Work to be completed -> Please give back, word for word, each line from the start of the entries through the one in which "is called after" is found.

Input data ->

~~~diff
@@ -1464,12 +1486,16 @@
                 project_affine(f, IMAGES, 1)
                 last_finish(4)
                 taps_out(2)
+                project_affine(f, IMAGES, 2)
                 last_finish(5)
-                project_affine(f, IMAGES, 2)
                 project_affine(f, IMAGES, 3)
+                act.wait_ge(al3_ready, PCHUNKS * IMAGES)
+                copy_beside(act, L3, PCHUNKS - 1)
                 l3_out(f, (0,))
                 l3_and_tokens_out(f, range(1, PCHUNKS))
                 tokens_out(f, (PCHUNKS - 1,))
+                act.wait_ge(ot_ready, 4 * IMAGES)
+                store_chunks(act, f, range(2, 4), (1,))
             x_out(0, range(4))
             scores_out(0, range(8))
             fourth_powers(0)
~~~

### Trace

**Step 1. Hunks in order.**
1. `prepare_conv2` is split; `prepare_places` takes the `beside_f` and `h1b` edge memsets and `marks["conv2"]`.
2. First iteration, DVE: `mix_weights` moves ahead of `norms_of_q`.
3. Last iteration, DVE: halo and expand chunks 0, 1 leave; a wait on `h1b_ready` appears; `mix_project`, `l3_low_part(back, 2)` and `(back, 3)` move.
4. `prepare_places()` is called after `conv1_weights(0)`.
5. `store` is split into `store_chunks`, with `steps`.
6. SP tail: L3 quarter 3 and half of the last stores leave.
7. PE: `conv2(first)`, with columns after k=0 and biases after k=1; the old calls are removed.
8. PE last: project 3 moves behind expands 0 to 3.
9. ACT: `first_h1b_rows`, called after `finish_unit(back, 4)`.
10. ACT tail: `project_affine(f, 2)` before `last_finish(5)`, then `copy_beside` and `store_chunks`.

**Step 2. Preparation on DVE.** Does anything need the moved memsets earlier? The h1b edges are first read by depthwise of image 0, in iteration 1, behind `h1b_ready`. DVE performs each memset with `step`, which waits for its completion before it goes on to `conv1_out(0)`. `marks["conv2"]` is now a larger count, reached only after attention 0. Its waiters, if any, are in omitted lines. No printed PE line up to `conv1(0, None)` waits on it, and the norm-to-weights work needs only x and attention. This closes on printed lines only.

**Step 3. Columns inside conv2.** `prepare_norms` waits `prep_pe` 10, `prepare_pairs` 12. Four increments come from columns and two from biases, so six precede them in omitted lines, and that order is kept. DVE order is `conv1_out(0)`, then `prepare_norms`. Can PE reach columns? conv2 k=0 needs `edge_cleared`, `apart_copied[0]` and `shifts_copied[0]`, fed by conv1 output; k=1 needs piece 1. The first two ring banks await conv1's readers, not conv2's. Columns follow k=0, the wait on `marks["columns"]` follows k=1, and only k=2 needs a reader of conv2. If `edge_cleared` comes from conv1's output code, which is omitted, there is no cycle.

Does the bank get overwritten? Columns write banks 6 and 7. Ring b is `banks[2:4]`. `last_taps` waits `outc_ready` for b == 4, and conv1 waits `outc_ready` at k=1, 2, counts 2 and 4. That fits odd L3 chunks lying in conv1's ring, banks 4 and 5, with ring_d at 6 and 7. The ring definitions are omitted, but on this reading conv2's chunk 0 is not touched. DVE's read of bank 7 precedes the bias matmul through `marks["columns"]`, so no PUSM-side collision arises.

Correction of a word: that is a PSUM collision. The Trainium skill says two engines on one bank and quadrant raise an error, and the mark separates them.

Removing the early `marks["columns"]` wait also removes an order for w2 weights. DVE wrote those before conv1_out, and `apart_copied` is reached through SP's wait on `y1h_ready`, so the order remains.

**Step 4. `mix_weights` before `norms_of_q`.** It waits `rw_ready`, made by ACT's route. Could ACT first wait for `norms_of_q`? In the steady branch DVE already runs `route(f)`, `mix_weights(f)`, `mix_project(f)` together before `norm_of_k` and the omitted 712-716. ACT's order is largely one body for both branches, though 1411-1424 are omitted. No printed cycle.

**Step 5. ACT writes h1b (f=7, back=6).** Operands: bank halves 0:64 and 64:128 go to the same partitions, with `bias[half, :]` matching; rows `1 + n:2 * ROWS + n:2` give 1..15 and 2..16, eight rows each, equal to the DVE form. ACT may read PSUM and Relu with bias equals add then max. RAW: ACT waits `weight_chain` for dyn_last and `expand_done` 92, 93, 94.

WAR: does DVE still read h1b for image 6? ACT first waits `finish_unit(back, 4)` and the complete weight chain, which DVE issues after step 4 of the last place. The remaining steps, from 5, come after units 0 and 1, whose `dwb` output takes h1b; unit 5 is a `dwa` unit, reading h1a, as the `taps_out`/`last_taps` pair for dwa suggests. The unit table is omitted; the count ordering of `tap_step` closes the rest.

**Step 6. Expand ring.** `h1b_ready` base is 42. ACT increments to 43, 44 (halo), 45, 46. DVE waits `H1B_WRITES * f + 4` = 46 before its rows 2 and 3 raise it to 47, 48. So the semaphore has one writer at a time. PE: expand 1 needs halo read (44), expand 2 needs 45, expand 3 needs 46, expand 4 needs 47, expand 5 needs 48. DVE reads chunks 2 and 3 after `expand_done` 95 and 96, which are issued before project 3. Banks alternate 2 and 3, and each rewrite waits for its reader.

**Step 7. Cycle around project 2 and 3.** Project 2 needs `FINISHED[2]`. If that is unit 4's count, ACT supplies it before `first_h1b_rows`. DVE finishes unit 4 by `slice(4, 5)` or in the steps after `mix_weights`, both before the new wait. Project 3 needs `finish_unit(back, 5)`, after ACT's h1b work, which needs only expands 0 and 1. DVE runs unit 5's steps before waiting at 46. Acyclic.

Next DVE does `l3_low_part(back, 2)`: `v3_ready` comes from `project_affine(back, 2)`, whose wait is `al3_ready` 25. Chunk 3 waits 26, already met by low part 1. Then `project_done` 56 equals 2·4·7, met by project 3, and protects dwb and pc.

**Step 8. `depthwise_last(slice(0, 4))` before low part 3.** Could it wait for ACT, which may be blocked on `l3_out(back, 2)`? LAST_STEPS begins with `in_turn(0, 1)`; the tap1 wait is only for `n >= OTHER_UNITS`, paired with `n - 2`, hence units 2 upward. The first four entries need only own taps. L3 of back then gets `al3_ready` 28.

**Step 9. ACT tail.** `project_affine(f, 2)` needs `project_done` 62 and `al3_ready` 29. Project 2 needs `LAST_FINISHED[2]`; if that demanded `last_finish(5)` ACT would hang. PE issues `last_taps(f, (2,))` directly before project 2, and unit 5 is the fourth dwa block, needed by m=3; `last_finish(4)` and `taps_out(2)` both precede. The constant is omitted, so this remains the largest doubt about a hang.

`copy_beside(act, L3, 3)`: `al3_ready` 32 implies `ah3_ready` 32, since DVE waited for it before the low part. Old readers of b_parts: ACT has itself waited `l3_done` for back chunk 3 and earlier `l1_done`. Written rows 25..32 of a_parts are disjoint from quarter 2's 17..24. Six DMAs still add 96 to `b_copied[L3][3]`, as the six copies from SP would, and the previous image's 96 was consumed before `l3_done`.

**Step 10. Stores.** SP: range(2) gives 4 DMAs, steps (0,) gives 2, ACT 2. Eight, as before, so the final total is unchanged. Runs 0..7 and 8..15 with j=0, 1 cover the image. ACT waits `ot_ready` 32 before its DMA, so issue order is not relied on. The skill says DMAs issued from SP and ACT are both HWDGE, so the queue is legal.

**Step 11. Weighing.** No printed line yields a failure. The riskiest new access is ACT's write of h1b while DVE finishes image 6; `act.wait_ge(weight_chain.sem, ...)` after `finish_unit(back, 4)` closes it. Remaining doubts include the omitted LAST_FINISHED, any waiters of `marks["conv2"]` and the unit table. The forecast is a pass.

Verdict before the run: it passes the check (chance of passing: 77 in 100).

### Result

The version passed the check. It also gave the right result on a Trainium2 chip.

Task output ->
~~~diff
@@ -1464,12 +1486,16 @@
                 project_affine(f, IMAGES, 1)
                 last_finish(4)
                 taps_out(2)
+                project_affine(f, IMAGES, 2)
                 last_finish(5)
-                project_affine(f, IMAGES, 2)
                 project_affine(f, IMAGES, 3)
+                act.wait_ge(al3_ready, PCHUNKS * IMAGES)
+                copy_beside(act, L3, PCHUNKS - 1)
                 l3_out(f, (0,))
                 l3_and_tokens_out(f, range(1, PCHUNKS))
                 tokens_out(f, (PCHUNKS - 1,))
+                act.wait_ge(ot_ready, 4 * IMAGES)
+                store_chunks(act, f, range(2, 4), (1,))
             x_out(0, range(4))
             scores_out(0, range(8))
             fourth_powers(0)
~~~

### Trace

**Step 1. Hunks in order.**
1. `prepare_conv2` is split; `prepare_places` takes the `beside_f` and `h1b` edge memsets and `marks["conv2"]`.
2. First iteration, DVE: `mix_weights` moves ahead of `norms_of_q`.
3. Last iteration, DVE: halo and expand chunks 0, 1 leave; a wait on `h1b_ready` appears; `mix_project`, `l3_low_part(back, 2)` and `(back, 3)` move.
4. `prepare_places()` is called after `conv1_weights(0)`.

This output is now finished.